In Windows this is stored in the registry, which is hierarchical database.  In Linux, this is stored in plain text files, which is something of a problem as it is easy for these to be incorrectly formatted.  On the other hand, the Windows registry is also a problem, for it is a database that fails to scale.  We need a database that can efficiently handle a hierarchical tree containing a very large number of very small flat tables - the file system already provides hierarchical trees, and Sqllite provides flat tables, so the quick and dirty way to do that is the way Linux already does it. 

But both systems suffer from the big problem that any program can write to the configuration data of any other program, and no program can protect its configuration information from being changed into an inconsistent state.  It is very common to make a mistake editing the configuration data, and suffer mysterious and dreadful consequences. 

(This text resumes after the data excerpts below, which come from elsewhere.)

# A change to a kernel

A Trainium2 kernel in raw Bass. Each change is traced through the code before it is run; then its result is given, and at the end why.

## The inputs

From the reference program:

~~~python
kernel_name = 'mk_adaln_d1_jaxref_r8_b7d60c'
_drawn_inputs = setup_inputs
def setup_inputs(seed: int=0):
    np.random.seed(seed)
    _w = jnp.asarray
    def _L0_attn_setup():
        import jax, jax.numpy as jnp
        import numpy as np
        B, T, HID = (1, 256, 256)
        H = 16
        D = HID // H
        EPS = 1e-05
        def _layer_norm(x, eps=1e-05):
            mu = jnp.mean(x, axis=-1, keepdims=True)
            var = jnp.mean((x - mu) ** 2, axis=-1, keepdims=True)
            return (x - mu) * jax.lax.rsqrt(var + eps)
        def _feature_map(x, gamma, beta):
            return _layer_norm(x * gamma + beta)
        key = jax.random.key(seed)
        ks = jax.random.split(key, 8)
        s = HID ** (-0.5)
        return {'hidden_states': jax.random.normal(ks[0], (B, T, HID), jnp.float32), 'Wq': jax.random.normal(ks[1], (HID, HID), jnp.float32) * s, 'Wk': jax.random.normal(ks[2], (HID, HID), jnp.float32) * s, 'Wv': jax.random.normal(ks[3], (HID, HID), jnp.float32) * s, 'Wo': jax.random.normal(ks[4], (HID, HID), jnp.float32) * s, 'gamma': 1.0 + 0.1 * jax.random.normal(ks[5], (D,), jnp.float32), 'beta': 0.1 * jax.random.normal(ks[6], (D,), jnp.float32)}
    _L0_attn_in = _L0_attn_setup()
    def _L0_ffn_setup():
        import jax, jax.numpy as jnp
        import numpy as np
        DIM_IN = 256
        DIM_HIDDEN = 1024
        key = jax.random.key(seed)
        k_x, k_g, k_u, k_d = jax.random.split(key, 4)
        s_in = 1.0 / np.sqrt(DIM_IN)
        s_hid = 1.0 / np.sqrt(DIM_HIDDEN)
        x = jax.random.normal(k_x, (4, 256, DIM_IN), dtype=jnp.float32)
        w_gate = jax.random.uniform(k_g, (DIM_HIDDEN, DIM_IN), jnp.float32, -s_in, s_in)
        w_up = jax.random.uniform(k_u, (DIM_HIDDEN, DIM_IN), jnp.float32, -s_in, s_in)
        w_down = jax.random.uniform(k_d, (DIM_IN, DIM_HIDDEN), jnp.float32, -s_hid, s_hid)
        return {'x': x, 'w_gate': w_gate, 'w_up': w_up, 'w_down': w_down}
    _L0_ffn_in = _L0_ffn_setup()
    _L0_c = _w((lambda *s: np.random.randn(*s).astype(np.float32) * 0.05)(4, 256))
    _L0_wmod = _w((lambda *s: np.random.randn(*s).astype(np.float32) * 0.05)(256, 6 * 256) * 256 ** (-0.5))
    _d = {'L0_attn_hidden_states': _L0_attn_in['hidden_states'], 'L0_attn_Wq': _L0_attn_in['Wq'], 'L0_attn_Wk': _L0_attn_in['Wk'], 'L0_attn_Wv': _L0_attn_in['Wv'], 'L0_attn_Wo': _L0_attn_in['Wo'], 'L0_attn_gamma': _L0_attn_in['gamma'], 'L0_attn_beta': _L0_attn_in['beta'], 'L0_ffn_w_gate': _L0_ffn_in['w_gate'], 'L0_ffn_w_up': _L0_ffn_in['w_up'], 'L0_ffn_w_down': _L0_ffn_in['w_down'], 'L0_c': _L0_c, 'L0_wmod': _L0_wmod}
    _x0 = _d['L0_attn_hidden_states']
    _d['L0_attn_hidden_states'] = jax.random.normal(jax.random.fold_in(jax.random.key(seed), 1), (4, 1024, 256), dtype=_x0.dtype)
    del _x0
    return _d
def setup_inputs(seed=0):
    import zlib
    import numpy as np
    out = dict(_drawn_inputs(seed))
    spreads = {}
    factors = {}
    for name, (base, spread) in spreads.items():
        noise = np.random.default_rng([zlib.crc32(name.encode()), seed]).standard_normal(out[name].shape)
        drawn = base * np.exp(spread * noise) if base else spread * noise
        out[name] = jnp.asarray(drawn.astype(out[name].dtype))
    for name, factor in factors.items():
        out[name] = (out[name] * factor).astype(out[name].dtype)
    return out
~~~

So each package should get its own private data spaces, in which it stores data both as plaintext, and as Sqlite databases. 

We want fine grained control over access to these data spaces, so that an installed package can prevent them being changed in surprising ways or to inconsistent states. 

Home
pseudo persistent process private mutable data, only accessible by single process that is an instance of the correct program of the package
Tmp
non persistent mutable data, only accessible by that process, deleted when the non persistent process ends.
Etc
read only data available to all instances of a program from the package run by the same user as the current instance. Editable only by that user through a facility provided by the package, which locks normal programs of the package from reading material subject to change.
Root
read only data available to all instances of a program from the package on a given machine. Editable only by root through a facility provided by the package, which locks normal programs of the package from reading material subject to change.

In all cases, only package code should be able to change the data, though this may well mean that the standard configuration editing tool sends messages to package code, which package code can then act on such messages in the standard generic fashion, or ignore such messages, or reject some change messages with an error message.